(Aim of the exercise)
Keep to the lines from the one with "L1_ffn_gate_w: float32 [256, 8]" through the end of the data, and write them out exactly.

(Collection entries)
+ + +

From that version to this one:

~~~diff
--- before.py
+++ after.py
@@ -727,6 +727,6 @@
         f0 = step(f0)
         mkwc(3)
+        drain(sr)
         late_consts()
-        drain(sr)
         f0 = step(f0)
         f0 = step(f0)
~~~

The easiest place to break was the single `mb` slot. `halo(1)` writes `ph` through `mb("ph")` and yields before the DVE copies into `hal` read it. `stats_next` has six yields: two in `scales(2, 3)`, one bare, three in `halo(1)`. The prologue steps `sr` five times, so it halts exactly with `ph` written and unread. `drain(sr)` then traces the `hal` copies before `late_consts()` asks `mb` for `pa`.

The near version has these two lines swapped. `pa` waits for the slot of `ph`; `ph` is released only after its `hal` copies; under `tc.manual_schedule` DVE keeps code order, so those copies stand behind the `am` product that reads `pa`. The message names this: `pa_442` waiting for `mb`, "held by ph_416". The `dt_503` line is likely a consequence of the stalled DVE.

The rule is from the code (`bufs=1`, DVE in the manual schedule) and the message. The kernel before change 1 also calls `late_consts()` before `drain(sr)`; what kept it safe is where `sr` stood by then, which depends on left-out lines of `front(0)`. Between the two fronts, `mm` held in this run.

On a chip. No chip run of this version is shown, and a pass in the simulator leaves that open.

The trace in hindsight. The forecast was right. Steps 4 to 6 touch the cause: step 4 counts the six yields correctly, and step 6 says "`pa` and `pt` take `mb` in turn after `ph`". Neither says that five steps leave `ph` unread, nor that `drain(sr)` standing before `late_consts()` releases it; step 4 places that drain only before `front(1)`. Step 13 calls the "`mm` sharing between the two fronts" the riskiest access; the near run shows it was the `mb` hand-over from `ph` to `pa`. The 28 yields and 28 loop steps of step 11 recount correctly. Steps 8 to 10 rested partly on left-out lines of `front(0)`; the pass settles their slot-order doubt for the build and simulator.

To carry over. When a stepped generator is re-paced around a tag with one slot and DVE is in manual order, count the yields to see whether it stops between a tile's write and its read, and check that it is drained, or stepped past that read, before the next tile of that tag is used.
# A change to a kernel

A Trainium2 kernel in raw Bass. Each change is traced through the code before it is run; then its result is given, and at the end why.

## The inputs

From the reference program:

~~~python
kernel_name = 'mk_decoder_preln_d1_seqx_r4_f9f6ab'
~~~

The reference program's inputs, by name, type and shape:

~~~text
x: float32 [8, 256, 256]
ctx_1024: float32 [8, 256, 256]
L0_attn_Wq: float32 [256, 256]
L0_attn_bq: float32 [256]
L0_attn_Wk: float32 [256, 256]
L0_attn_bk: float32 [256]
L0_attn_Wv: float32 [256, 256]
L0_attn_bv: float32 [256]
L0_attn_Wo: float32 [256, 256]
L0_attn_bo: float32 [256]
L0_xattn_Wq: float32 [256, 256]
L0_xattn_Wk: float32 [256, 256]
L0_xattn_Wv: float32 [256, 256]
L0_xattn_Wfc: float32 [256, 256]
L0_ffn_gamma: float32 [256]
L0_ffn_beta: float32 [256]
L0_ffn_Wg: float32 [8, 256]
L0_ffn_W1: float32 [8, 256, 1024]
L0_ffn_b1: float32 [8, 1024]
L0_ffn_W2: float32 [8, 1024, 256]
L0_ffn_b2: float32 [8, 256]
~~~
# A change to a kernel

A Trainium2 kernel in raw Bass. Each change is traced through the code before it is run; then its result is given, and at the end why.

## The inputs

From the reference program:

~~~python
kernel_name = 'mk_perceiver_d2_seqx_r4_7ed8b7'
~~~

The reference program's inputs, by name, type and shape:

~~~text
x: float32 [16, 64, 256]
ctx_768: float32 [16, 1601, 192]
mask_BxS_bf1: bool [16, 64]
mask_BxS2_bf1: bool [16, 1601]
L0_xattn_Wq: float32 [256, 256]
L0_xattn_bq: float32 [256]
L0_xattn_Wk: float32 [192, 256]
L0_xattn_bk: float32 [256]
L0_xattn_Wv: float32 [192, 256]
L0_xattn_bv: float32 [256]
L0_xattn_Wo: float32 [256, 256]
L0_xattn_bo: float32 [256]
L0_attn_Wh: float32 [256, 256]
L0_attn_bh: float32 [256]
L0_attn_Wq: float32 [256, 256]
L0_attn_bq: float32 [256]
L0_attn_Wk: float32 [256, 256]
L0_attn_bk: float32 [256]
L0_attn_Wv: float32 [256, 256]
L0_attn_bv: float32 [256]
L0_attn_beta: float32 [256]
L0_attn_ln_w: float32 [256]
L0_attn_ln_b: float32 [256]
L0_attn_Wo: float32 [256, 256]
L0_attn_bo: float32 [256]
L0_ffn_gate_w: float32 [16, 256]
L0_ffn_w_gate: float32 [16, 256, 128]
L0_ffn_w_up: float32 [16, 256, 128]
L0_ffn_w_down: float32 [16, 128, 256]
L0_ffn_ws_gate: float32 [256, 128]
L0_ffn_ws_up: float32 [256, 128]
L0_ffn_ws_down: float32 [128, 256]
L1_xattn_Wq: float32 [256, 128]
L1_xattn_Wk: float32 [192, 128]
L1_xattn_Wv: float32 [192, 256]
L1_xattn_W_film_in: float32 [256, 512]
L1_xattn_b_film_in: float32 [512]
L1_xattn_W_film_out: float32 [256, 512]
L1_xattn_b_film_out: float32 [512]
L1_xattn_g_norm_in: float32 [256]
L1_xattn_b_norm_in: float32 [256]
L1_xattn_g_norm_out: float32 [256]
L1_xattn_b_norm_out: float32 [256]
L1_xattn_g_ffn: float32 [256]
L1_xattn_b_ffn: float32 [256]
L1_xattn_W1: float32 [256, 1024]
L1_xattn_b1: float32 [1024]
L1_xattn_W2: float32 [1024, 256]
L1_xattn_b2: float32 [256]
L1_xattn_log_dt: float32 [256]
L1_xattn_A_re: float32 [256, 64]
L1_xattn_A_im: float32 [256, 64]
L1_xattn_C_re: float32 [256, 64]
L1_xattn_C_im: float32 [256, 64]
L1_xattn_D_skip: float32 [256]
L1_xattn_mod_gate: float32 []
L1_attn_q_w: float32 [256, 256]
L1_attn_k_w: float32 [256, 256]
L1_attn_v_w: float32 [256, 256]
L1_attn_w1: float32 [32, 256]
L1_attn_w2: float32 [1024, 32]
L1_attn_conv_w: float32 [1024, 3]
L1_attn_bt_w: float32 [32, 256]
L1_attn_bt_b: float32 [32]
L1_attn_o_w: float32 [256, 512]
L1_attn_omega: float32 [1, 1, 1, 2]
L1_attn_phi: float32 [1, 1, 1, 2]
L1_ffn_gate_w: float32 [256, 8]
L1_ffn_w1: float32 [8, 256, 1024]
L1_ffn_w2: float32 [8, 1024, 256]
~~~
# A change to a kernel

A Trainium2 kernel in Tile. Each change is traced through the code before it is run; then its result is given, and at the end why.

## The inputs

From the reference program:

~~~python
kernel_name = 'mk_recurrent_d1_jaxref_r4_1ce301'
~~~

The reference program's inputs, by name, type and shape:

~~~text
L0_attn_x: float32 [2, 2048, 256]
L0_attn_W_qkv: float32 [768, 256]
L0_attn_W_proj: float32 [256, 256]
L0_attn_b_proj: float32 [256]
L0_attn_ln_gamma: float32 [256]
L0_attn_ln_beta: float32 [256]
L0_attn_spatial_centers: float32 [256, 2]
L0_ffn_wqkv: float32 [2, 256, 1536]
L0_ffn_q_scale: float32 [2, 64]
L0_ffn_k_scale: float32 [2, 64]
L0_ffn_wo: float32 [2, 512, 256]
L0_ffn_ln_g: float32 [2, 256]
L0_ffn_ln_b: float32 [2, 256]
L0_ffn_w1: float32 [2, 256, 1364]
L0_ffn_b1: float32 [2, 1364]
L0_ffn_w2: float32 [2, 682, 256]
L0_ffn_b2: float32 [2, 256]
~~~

+ + +

(Output below)
L1_ffn_gate_w: float32 [256, 8]
L1_ffn_w1: float32 [8, 256, 1024]
L1_ffn_w2: float32 [8, 1024, 256]
~~~
# A change to a kernel

A Trainium2 kernel in Tile. Each change is traced through the code before it is run; then its result is given, and at the end why.

## The inputs

From the reference program:

~~~python
kernel_name = 'mk_recurrent_d1_jaxref_r4_1ce301'
~~~

The reference program's inputs, by name, type and shape:

~~~text
L0_attn_x: float32 [2, 2048, 256]
L0_attn_W_qkv: float32 [768, 256]
L0_attn_W_proj: float32 [256, 256]
L0_attn_b_proj: float32 [256]
L0_attn_ln_gamma: float32 [256]
L0_attn_ln_beta: float32 [256]
L0_attn_spatial_centers: float32 [256, 2]
L0_ffn_wqkv: float32 [2, 256, 1536]
L0_ffn_q_scale: float32 [2, 64]
L0_ffn_k_scale: float32 [2, 64]
L0_ffn_wo: float32 [2, 512, 256]
L0_ffn_ln_g: float32 [2, 256]
L0_ffn_ln_b: float32 [2, 256]
L0_ffn_w1: float32 [2, 256, 1364]
L0_ffn_b1: float32 [2, 1364]
L0_ffn_w2: float32 [2, 682, 256]
L0_ffn_b2: float32 [2, 256]
~~~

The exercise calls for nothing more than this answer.